I think it’s always good when you have such a clear focus and energy for your piece. Is there a favourite number that you’ve developed that you always love coming back to?

It feels really personal because we all had a hand in creating it. At the moment there’s a great bit when one of the cast are on a cajon (rock box) and they tap out rhythms while we tap along to it, we jam and then incorporate songs kind of like the way a conductor would with a band.

We’ve taken some pop songs like Bruno Mars, Beyonce and Ed Sheeran that we’ve put to horns and “swungified” that. We have had audiences from like 8 to 80, people who used to tap, or wish they still could. Lots of older patrons who love the classics, and then there’s the husbands who get dragged along and they say, “Oh I didn’t think I’d love that as much as I did!”

You’ve kind of touched on it already but what can audiences expect from the Night at the Barracks performance?

It’s basically a two-hour jam-packed show! We sing, we tap, we jam, we joke, we make drinks on stage, we do percussion, we catch hats, we flip canes – we do as much as we can really. We just have a bunch of fun, and we hope the audiences will do the same. Not that tap ever left (in my opinion) but it’s a new way that beats and rhythm and tap can be incorporated in the show. It’s bringing it out in an interesting and new way. It’s the classics with a fresh twist!

Catch Jordan and The Tap Pack at the Barracks on the North Head, Manly on Sunday 11th September 2022. Tickets can be booked at nightatthebarracks.com.au



The Tap Pack
Dressed in slick suits and equipped with sharp wit, The Tap Pack is “old school cool” from the new kings of swing. They are bringing their high energy, tap comedy show to this impressive line-up conjuring up a modern twist to the crooners and artists from the 50s through to the noughties! Featuring songs from Sinatra, Dean Martin & Sammy Davis Jr to Sheeran, Bublé and Beyonce, they mix slick humour, high energy entertainment and world class tap dance.

Armed with their lovable on-stage larrikinisms, they sing – they dance – they joke! They bring a new, invigorating energy to a timeless style that the whole family can enjoy.

www.thetappack.com  /  The Tap Pack – Sizzle reels 

A Night at the Barracks
Discover Sydney’s newest unique outdoor venue set under the stars, The Barracks, North Head. Audiences will be entranced by the artistry of Australia’s biggest names in pop, indie, musical theatre, dance, rock, opera and jazz set in an enchanting location steeped in historical significance and natural beauty. Be among the first to experience this diverse and inspiring concert series in a truly magnificent setting perched high above Sydney Harbour. Night at the Barracks North Head.

nightatthebarracks.com.au

Jordan Pollard
Since he was half as tall, Jordan has been involved in numerous facets of the entertainment world. Jordan graduated from ED5 International in 2007 and most recently he could be seen as the “Preacher” in Violet and in the Australian and Japanese tour of Singin’ in the Rain (understudying the roles of “Don”, “Cosmo”, “Roscoe” and “Dialect Coach”).
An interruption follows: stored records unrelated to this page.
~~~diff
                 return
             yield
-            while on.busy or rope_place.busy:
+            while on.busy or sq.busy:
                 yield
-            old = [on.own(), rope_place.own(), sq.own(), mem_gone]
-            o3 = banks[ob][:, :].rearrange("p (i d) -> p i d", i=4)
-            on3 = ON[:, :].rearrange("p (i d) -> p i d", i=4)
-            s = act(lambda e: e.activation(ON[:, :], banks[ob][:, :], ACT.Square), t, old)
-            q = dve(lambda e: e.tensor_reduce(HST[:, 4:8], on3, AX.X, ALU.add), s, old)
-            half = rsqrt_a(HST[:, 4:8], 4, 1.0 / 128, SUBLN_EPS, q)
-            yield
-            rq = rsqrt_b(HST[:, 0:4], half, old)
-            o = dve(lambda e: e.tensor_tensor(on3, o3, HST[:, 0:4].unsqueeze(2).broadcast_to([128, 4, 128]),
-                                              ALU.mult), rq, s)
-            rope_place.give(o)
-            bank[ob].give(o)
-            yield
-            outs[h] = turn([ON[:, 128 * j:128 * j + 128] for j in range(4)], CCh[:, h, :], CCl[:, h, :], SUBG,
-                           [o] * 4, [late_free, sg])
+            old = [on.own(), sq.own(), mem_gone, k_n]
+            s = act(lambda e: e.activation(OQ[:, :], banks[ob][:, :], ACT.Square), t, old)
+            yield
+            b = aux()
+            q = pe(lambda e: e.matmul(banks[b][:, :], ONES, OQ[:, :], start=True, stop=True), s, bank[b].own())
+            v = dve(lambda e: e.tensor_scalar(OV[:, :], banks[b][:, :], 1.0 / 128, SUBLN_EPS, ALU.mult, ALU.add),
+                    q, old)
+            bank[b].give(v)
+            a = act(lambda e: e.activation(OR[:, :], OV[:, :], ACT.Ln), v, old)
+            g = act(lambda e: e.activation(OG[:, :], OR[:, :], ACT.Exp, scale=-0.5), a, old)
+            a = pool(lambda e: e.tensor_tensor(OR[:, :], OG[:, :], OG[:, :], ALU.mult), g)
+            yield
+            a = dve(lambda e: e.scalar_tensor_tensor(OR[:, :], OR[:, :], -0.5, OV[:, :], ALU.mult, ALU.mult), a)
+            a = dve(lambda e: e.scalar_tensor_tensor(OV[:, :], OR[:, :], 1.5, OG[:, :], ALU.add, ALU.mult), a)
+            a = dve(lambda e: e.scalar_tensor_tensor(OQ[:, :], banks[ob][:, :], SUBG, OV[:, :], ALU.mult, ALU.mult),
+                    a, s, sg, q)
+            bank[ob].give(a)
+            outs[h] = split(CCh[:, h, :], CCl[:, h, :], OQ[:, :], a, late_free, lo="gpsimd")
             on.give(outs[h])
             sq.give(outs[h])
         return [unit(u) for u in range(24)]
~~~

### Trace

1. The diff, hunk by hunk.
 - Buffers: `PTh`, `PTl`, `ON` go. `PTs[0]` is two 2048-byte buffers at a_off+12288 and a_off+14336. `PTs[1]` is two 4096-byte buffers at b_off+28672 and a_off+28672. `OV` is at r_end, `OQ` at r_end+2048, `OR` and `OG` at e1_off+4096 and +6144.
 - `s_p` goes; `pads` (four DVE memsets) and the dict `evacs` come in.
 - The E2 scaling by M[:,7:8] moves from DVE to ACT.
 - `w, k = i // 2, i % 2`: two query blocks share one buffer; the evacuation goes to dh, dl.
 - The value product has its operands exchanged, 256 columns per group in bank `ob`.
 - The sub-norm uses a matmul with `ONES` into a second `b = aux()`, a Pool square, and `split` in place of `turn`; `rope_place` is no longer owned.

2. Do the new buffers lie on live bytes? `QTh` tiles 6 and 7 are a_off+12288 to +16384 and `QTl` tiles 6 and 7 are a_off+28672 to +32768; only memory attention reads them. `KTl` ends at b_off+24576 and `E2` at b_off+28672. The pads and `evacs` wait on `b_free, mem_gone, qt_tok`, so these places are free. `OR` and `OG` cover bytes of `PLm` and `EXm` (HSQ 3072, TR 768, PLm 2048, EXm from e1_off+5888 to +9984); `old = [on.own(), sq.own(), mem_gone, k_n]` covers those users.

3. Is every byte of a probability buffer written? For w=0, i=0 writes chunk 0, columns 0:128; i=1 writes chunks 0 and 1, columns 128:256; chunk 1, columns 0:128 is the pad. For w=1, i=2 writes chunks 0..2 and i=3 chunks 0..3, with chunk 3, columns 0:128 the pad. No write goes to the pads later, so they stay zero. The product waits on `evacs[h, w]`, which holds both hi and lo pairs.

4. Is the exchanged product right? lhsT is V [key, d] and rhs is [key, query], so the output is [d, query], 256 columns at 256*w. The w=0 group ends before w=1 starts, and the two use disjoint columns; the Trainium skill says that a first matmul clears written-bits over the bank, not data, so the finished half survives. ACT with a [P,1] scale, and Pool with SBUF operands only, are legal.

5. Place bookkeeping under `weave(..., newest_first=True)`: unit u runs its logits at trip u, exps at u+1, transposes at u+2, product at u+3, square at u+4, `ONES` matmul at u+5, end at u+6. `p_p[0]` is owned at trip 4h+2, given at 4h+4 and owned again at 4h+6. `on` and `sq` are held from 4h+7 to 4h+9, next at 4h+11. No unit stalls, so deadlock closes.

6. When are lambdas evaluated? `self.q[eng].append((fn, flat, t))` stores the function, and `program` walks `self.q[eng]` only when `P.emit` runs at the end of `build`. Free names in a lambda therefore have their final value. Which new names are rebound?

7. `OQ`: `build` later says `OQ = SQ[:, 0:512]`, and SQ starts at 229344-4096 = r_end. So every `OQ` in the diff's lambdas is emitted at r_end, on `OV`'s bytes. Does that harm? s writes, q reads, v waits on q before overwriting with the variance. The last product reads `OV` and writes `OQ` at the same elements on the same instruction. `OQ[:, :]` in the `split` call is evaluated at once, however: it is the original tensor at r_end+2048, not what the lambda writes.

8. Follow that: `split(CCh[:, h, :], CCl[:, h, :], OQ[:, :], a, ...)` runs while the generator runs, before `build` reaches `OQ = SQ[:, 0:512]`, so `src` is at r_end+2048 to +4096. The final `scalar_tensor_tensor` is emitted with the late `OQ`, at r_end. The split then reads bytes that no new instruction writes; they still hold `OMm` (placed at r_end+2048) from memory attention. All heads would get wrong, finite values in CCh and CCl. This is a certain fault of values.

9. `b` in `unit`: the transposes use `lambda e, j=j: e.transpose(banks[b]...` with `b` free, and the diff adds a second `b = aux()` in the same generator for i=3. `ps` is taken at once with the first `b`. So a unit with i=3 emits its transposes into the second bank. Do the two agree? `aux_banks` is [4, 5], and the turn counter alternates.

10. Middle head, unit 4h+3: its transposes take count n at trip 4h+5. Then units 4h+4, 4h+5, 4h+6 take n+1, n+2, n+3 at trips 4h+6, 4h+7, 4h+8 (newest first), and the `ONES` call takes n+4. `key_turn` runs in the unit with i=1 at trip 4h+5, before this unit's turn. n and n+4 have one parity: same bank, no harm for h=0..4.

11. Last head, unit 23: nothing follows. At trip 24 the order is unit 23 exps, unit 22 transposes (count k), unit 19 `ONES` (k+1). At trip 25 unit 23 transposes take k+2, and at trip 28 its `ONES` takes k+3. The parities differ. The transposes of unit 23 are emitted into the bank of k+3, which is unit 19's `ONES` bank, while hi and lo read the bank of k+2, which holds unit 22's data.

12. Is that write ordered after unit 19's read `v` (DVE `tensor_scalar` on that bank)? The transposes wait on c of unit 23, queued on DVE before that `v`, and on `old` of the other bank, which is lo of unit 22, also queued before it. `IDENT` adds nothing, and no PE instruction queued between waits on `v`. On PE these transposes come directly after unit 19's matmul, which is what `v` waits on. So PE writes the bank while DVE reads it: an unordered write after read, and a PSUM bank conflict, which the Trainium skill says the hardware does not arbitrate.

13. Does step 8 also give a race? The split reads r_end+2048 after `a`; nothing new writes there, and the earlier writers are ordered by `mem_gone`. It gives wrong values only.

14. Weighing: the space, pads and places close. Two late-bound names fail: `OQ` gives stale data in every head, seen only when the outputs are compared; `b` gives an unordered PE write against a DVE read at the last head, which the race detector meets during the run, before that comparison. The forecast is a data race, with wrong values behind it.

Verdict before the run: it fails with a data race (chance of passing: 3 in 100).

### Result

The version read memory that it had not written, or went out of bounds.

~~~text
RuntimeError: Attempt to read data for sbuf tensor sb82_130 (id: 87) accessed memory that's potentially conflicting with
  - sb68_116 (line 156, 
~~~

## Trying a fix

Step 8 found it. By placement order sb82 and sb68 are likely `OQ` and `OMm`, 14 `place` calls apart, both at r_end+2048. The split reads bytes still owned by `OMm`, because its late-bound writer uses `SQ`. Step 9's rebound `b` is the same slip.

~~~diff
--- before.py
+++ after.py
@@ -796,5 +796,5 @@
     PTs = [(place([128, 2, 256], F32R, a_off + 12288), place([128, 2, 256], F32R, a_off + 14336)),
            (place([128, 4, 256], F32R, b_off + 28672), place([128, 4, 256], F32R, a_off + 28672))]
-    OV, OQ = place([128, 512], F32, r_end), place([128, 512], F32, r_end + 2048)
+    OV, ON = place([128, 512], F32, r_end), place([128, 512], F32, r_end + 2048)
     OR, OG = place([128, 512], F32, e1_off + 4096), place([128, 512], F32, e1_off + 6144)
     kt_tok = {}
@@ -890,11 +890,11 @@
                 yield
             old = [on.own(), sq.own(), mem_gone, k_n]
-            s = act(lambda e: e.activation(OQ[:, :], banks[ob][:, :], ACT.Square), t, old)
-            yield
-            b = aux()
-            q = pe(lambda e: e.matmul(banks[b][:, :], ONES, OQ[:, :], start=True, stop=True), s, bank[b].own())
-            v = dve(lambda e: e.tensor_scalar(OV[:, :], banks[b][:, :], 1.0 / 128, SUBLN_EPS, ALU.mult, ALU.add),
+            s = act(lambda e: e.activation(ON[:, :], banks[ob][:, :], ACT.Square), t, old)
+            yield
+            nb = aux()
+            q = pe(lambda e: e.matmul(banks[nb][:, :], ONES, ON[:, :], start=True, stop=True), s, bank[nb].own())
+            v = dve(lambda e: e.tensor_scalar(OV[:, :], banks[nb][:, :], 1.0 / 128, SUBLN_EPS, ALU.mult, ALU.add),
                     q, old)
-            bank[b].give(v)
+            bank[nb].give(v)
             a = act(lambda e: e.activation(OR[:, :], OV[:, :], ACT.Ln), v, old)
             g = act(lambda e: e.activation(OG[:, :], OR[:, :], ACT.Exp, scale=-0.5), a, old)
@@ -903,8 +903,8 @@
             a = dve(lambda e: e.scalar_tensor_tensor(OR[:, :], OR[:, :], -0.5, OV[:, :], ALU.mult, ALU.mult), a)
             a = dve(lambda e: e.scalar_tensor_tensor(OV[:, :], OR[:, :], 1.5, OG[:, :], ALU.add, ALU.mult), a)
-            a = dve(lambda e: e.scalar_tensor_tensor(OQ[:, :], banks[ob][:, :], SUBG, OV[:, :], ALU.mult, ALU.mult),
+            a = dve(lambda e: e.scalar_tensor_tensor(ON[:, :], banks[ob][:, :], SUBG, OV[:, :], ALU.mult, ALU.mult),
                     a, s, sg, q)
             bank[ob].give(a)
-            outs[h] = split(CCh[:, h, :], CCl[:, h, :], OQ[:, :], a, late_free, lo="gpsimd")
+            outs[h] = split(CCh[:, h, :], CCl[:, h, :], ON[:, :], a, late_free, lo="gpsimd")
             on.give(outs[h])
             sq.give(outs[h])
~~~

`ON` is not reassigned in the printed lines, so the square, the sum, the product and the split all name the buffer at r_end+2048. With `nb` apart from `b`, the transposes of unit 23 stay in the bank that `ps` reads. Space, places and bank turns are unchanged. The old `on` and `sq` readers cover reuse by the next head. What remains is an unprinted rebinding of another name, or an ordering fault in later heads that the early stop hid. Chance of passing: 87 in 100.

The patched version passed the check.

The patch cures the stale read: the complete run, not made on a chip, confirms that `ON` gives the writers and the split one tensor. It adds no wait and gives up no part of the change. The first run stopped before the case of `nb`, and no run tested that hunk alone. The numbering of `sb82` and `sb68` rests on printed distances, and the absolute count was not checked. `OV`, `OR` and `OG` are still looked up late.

Jordan made his musical theatre debut in 2008, performing in Guys and Dolls and went on to tour in 2010/11 with West Side Story playing “Big Deal” (understudying the roles of “Action” and “Riff”). He was a part of the Australian Tour of A Chorus Line performing as “Don” (understudying “Zach”) and was with the Australian Company of The Addams Family.

Shows with The Production Company include Chess, Pirates of Penzance and Singin in the Rain. Jordan was a featured cast member of Wayne Scott Kermond’s Candy Man show, he toured with Melinda Schneider in Doris – So Much More Then The Girl Next Door and was in Opera Australia’s Anything Goes (understudying “Moonface Martin”).

He also performed as “Princeton/Rod” in Avenue Q for the Melbourne International Comedy Festival where he was nominated for a Green Room Award for “Male in a Leading Role”.